Eve’s Bayou is just about as good as cinema will ever get. Writer-director Kasi Lemmons’ 1997 debut is a deeply resonant work that marries the possibilities of imagination with the power of reminiscence. Elements that seem inspired by the Southern Gothic of Faulkner are instead pulled directly from Lemmons’ childhood. Likewise, it is a film that defies the typical clash between recklessness and tepidity that defines many–sometimes even great–debut films. The technical assuredness of Eve’s Bayou is matched by an ambition of theme and content. With a voice of staggering clarity, Lemmons organically sculpts a world uniquely of its own: born from a relatable humanity, but as personal and individualized an artistic expression as anything the medium has ever offered.

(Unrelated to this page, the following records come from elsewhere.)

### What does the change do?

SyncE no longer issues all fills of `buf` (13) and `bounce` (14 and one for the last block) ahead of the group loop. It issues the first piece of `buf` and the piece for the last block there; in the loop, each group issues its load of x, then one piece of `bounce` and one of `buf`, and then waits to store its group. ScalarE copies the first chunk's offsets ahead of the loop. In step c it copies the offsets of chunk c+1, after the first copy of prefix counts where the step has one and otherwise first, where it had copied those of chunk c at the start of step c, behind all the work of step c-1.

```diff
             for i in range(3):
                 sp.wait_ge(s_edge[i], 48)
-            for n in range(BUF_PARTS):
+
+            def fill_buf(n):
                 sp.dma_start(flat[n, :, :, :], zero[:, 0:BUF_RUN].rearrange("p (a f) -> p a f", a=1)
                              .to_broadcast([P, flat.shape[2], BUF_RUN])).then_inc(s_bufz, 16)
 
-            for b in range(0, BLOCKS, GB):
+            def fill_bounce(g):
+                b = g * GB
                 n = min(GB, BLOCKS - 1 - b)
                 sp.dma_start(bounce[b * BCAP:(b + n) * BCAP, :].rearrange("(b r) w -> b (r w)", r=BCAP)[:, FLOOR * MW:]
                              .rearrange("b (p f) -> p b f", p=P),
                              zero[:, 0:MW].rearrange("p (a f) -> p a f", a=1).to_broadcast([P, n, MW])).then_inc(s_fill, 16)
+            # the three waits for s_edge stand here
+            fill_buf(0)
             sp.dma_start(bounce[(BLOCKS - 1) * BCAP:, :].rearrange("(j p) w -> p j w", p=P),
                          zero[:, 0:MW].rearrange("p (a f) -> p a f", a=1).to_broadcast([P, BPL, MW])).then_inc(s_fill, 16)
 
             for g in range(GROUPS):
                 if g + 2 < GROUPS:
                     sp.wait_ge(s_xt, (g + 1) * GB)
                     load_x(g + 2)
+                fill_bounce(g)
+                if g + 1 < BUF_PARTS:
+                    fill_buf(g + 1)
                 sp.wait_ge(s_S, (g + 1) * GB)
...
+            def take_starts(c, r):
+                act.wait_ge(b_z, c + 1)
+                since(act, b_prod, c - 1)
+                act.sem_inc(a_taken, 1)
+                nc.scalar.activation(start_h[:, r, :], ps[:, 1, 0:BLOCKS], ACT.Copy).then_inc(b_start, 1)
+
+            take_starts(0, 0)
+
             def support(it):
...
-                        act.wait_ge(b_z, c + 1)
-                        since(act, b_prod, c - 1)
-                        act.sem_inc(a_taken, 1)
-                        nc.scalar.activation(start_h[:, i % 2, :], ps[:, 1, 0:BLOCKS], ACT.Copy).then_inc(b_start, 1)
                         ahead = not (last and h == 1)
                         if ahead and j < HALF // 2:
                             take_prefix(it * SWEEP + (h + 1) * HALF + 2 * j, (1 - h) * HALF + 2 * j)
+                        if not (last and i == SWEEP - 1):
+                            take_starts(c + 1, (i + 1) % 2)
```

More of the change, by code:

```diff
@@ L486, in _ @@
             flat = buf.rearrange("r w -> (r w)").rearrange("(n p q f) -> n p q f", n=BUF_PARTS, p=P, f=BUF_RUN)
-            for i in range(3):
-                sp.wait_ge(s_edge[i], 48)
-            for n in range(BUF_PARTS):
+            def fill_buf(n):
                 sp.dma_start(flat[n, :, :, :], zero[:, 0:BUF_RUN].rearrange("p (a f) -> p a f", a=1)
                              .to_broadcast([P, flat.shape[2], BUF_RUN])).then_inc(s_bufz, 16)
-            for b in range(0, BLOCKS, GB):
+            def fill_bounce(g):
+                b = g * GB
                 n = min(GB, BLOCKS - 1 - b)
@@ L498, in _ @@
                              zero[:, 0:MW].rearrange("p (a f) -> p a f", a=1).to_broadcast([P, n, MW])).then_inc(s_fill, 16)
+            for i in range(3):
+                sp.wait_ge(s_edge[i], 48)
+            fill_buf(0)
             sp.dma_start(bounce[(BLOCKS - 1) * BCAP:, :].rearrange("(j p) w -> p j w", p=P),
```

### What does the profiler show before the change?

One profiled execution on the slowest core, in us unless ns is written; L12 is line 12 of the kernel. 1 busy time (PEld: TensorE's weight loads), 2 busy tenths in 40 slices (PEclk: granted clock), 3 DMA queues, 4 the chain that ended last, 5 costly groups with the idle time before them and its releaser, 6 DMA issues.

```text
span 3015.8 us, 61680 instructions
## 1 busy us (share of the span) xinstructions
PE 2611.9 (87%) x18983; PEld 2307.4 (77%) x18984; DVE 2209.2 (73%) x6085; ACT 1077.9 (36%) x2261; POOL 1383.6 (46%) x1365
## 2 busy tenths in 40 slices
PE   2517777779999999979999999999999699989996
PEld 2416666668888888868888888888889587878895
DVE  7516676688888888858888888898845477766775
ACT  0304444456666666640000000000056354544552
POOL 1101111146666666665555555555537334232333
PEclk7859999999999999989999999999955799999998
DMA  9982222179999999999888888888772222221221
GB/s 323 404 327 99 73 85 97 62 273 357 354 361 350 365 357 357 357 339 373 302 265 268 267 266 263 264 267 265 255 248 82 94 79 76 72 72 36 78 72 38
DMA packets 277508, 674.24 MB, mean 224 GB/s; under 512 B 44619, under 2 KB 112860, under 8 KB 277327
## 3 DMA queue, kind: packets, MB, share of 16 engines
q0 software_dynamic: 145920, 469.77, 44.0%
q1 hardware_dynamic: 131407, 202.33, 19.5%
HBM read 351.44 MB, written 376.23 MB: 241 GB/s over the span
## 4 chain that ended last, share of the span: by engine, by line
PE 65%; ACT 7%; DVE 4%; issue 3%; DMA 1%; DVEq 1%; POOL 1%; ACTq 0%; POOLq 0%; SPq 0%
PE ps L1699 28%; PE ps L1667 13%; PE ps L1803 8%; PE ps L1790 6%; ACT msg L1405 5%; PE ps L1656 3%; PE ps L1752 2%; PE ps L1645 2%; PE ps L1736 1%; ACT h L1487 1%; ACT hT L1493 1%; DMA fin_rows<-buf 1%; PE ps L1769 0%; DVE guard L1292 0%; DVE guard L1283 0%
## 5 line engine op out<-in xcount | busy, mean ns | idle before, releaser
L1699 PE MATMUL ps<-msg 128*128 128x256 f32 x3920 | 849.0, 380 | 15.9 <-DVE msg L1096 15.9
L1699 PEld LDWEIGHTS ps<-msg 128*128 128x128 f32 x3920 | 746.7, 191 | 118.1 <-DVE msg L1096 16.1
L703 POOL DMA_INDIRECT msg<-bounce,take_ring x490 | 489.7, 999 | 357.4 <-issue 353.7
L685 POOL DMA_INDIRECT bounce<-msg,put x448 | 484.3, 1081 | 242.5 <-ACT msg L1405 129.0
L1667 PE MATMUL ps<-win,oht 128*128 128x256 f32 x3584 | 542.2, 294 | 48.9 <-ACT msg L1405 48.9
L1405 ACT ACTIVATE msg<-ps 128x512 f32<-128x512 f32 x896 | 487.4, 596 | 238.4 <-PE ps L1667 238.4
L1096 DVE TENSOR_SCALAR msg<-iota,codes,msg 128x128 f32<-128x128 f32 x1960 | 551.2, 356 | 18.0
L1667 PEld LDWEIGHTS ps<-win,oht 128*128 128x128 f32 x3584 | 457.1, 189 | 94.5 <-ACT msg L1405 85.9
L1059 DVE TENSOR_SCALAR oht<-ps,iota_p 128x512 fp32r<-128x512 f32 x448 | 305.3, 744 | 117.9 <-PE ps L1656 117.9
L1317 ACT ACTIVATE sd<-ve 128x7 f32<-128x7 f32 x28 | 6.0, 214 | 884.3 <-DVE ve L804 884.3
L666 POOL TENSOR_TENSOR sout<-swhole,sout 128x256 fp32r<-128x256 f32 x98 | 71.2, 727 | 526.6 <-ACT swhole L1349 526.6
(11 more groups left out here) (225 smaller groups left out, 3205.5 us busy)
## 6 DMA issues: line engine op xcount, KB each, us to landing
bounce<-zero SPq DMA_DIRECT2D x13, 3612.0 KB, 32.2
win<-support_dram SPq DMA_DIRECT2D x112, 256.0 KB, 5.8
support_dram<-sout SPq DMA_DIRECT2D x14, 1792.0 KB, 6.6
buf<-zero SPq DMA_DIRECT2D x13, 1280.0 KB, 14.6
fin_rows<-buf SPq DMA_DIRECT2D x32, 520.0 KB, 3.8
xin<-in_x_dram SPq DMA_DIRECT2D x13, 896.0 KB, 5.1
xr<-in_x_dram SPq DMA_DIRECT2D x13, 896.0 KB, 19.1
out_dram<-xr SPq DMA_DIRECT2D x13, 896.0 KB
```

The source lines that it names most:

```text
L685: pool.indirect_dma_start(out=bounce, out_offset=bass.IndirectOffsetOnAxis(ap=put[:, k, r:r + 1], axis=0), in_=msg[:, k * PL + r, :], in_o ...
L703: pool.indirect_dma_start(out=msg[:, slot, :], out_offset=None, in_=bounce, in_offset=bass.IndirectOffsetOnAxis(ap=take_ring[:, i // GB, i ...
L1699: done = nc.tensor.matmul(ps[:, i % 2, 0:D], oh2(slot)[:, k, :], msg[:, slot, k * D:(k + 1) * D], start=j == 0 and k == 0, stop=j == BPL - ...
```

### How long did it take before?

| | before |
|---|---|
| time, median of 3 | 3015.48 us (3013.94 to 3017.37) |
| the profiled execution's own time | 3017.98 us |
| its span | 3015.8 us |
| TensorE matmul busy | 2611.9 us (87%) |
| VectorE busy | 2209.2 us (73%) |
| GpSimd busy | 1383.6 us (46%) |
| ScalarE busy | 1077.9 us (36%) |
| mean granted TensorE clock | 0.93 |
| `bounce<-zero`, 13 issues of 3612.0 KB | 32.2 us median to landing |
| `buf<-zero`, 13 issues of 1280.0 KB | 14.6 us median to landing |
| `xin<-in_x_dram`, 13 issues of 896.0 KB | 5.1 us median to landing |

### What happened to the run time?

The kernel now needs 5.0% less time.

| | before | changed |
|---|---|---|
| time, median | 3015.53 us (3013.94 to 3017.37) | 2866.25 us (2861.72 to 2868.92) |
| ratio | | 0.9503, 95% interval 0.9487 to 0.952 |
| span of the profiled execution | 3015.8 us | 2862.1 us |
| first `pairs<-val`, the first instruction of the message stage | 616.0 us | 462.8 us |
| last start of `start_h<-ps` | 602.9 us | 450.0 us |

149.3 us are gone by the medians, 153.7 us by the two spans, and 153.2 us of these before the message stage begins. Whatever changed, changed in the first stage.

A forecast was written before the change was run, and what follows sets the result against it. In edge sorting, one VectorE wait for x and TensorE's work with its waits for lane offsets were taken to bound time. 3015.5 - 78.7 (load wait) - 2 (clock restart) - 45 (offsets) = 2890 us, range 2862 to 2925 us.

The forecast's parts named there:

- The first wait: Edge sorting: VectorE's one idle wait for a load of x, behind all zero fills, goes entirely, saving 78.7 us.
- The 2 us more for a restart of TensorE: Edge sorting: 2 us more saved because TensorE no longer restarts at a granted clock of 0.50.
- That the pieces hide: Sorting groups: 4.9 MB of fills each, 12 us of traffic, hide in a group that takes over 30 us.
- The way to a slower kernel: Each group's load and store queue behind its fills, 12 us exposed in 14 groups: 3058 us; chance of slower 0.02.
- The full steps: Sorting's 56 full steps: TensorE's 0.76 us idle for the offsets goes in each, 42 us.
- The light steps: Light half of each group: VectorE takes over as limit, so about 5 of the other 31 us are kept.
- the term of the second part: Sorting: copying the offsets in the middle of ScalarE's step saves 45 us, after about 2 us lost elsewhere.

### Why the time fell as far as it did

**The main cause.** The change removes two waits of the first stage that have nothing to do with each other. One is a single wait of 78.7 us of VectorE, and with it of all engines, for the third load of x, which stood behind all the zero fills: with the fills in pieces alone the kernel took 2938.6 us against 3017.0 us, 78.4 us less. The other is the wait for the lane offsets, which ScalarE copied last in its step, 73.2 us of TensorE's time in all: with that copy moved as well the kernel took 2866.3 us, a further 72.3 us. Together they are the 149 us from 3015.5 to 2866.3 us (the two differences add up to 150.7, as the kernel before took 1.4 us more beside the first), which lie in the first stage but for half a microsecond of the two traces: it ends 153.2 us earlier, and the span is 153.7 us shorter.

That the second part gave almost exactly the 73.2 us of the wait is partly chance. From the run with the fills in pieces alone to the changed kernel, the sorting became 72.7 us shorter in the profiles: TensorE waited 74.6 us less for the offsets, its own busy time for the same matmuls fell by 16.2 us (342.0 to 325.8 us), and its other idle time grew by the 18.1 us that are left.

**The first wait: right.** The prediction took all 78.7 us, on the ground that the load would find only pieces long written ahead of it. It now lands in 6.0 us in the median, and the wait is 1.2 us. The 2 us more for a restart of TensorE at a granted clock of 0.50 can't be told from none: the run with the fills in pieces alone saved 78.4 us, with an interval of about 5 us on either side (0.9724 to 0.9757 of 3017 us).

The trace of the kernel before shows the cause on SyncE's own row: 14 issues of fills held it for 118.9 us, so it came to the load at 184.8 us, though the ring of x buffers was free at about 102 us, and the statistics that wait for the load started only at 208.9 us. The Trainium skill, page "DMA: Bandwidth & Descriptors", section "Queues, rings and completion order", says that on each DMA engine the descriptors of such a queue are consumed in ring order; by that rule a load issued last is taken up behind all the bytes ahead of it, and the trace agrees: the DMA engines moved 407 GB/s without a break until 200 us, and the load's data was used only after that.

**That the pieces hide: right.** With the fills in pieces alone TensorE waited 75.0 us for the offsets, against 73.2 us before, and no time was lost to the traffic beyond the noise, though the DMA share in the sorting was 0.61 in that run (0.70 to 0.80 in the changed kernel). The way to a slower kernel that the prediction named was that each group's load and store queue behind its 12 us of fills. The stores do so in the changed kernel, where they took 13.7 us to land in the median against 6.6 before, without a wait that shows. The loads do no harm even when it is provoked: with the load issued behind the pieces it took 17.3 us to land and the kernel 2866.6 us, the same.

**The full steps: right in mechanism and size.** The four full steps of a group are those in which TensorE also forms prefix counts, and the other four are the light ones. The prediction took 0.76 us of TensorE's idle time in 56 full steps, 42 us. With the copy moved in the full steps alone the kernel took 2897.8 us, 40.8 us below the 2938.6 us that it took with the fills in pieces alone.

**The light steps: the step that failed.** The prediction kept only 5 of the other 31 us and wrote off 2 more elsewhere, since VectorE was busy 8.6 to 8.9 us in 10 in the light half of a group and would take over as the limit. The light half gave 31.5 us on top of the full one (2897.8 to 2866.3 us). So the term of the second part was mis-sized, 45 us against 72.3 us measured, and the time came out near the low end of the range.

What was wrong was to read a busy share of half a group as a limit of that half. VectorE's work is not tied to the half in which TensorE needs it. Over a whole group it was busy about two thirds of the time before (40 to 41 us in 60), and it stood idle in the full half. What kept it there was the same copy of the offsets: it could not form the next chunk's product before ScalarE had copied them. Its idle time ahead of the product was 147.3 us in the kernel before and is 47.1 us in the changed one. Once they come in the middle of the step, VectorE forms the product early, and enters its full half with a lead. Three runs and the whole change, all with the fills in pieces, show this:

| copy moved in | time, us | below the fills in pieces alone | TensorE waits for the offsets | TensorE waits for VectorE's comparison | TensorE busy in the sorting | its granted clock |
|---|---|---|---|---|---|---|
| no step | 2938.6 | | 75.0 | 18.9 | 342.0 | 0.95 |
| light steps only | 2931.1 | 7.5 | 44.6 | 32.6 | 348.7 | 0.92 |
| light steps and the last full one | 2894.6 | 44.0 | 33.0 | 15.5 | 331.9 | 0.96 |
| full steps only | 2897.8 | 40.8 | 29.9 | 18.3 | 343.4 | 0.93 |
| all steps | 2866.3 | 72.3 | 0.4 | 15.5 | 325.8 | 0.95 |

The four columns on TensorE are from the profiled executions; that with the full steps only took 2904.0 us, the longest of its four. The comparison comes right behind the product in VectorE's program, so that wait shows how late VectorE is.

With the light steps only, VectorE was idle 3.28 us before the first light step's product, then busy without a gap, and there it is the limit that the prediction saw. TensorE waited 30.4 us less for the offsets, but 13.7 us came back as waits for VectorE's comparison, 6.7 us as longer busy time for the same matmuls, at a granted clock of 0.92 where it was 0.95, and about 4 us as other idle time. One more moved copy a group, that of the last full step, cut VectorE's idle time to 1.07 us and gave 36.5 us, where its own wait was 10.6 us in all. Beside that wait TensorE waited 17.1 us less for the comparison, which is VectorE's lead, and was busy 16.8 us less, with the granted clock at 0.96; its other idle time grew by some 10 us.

Criterion Collection’s new release of Eve’s Bayou is a breathtakingly gorgeous 4K digital restoration of the director’s cut. The seductive darkness and the tapestry of boggy moss-sodden earth tones that cinematographer Amy Vincent so masterfully brings to life dazzle alongside Lemmons’ careful control of a delicate emotional tone. Much of the film is a precarious interplay between these two collaborators and composer Terence Blanchard’s lustrous score. The latter refuses to settle for occupying the realm of redundant auditory wallpaper–his underscoring is constantly suggesting new emotional tones and resonances to complicate the already dense settings that they accompany. It provides a fittingly ambitious musicality for a film that is constantly, in sequence after sequence all the way up to the remarkable conclusion, swinging for the fences and firmly making contact.
The most crucial element of the director’s cut is the re-inclusion of the character of Uncle Tommy, who factors importantly into the culmination of events that lead to the final unsettling ambiguity of that aforementioned conclusion. Eve’s Bayou is a film distinctly told from the voice of its central character. Eve Batiste reflects upon her experiences as a ten year-old in 1960s Louisiana. With an eerie calm she recollects: “The summer I killed my father, I was 10-years-old.” The story unfolds as an impressionistic version of Eve’s memory. It begins distinctly with her narration of the events, and finally reaches a precipice within one pivotal moment. It is upon a dark and stormy night, when the fate of Eve’s entire family is struck off-kilter by a mysterious interaction. It is as if all the absurdity of existence is contained within a single unreachable moment. This most significant passage of the film is shrouded in a cross-section of unresolved misremembering.
This is a memory like the cinema itself: a flash that leaves irrevocable marks upon the soul, but which too quickly disappears within the canted spaces of our subjective minds. Great films and powerful memories are both the indelible reflections of a surfaceless mirror. Unforgettable experiences become vague and indefinable in the bayous of the mind. The works of art that shape us are so often the building blocks of our deepest selves – inextricable and yet utterly beyond expression. It so often seems as if the only way we have to truly speak, to relay what it has been like to live our lives, is to venture into the abstract: to writing, to painting, to music, to the movies.
Tragically and perfectly, in Eve’s Bayou, Uncle Tommy is the only beholder of the truth. He is a man who lacks the physical ability to voice his own observations and experiences. He is held at arm’s distance from every moment of his own life. He becomes just as relatable to the audience and principal to the film as any of the central characters.
Eve, in telling her story, finds herself within fractured reflections. Her life is obscured by thorny legacies and discordant emotions. She may be haunted by the idea that she has ceded her own will up to a greater, and potentially malevolent, force of the universe. The film refuses to capitulate to any audience demands for absolution or retribution. It contradicts the credo of so much populist American cinema: that we are the sole authors of our fates. In Eve’s Bayou the characters are locked in an eternal struggle against what appears predetermination. Because of this, Eve’s remembrance of her childhood is replete with her family’s most heroic of feats: through their will to overcome, to love, and to protect one another so desperately from the dangers of their world.
It is striking to see a film that is built not only of such staggering and monumental visual beauty, but that is furthermore so thematically inexhaustible. The experience of watching Eve’s Bayou is again and again illuminating, thrilling, heartbreaking, and transcendent. Each performance is masterful, and each movement of the film is a surprisingly potent anecdote in an intricate web. It is a masterpiece.
This new release includes several worthwhile interviews with cast and crew. It also features Dr. Hugo, the short film made by Lemmons and Vincent as a proof-of-concept for their eventual feature. Here we see some material of narrative similarly depicted with a wholly disparate tone–but still the sensuality of the visual approach and the depth of character interactions bear the mark of a visual artistry of the utmost magnitude.
Eve’s Bayou is available now on Blu-Ray from Criterion.